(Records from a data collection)
━━━━
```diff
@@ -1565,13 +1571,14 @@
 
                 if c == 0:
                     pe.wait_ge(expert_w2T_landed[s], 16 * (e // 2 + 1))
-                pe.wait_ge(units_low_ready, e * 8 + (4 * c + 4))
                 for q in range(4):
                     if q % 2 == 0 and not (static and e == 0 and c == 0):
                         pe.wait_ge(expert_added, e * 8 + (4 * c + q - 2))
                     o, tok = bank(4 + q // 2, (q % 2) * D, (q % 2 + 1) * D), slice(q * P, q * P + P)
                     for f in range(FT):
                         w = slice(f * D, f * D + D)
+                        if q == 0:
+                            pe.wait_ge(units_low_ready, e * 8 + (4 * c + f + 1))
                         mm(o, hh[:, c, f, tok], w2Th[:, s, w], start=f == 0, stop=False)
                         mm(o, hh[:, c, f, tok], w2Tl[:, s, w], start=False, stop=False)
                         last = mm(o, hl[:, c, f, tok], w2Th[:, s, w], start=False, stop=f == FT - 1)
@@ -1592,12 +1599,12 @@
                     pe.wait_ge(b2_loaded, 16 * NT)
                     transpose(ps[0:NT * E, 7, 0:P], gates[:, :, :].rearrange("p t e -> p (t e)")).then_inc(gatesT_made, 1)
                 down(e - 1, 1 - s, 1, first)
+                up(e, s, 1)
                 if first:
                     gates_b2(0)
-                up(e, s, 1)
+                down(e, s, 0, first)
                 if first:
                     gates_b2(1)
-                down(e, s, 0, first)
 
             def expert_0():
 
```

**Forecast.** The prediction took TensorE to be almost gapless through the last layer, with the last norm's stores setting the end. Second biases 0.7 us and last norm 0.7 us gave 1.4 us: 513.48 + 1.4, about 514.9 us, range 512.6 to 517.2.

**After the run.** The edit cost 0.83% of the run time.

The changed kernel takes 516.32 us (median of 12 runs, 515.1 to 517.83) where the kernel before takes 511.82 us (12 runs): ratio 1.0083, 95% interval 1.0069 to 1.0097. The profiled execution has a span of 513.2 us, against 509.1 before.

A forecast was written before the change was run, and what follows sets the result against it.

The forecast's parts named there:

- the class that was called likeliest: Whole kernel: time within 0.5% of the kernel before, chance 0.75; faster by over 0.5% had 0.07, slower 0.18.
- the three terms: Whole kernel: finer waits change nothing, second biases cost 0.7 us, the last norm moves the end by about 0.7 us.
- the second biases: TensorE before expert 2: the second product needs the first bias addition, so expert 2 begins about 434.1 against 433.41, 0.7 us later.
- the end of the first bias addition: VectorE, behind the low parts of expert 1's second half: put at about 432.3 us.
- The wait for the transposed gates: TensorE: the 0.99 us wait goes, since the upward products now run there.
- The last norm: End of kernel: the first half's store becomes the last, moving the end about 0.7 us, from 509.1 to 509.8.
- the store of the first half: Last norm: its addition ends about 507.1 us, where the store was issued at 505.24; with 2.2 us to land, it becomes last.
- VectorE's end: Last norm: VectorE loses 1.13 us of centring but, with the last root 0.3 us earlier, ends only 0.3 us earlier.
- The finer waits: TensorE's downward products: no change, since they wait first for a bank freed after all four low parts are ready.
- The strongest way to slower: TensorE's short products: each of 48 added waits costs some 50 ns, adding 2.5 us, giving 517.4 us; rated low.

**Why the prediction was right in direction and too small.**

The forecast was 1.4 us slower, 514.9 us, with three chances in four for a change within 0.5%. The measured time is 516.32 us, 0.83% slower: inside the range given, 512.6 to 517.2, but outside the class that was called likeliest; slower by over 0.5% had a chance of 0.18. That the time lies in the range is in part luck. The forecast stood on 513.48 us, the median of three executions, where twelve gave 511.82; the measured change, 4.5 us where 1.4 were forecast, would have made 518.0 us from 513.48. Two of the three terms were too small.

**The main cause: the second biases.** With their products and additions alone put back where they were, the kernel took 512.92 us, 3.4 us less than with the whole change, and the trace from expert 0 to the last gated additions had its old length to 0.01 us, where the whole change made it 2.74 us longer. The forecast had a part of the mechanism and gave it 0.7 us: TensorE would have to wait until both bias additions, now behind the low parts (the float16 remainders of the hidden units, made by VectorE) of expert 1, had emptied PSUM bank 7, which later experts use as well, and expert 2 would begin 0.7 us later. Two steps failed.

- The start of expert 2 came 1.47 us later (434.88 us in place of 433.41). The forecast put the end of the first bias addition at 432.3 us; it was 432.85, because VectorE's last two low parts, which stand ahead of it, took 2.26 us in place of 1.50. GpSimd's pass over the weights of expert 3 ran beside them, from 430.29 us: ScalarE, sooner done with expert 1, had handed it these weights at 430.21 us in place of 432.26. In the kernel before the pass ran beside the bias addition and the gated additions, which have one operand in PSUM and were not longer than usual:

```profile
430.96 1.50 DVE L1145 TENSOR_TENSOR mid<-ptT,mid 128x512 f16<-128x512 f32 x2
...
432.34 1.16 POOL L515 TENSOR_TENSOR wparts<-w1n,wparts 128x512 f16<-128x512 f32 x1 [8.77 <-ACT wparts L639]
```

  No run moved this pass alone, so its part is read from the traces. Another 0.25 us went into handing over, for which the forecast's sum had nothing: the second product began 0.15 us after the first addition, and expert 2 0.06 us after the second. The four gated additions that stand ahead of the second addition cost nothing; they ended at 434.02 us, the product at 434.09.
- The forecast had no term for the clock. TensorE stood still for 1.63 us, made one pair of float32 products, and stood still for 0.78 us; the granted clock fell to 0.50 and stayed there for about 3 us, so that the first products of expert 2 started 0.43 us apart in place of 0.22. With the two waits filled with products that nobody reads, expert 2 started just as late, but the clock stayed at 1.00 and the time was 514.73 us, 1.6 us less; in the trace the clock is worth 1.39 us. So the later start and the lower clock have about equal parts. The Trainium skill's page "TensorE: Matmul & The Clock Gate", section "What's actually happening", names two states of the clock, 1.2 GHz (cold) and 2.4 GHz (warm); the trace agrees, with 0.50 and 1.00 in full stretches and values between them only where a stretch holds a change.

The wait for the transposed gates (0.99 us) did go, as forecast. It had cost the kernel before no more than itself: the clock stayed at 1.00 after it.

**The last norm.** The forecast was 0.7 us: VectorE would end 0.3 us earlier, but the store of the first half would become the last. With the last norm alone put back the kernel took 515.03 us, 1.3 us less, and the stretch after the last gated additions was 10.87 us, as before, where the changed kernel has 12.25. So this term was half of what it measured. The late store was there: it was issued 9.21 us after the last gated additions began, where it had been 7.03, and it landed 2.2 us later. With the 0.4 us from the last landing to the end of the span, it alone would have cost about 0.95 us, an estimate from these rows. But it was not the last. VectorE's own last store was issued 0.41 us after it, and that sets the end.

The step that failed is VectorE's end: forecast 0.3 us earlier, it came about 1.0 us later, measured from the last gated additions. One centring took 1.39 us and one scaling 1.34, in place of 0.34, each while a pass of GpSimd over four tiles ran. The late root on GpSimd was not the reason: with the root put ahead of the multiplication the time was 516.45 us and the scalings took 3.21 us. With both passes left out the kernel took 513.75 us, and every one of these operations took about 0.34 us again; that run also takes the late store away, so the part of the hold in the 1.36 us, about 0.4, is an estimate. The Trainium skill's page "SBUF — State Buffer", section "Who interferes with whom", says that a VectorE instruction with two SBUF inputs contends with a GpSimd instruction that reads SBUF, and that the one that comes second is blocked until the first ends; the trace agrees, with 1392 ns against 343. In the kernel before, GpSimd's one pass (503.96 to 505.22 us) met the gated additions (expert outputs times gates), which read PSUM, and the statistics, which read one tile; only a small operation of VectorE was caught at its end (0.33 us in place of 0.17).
━━━━
> [AIM OF THE TASK]
Retype exactly the lines of the data above that fall between the line with "- The last norm: End" and the line with "- VectorE's end: Last", inclusive, and add nothing.

> [EXERCISE RESULT]
- The last norm: End of kernel: the first half's store becomes the last, moving the end about 0.7 us, from 509.1 to 509.8.
- the store of the first half: Last norm: its addition ends about 507.1 us, where the store was issued at 505.24; with 2.2 us to land, it becomes last.
- VectorE's end: Last norm: VectorE loses 1.13 us of centring but, with the last root 0.3 us earlier, ends only 0.3 us earlier.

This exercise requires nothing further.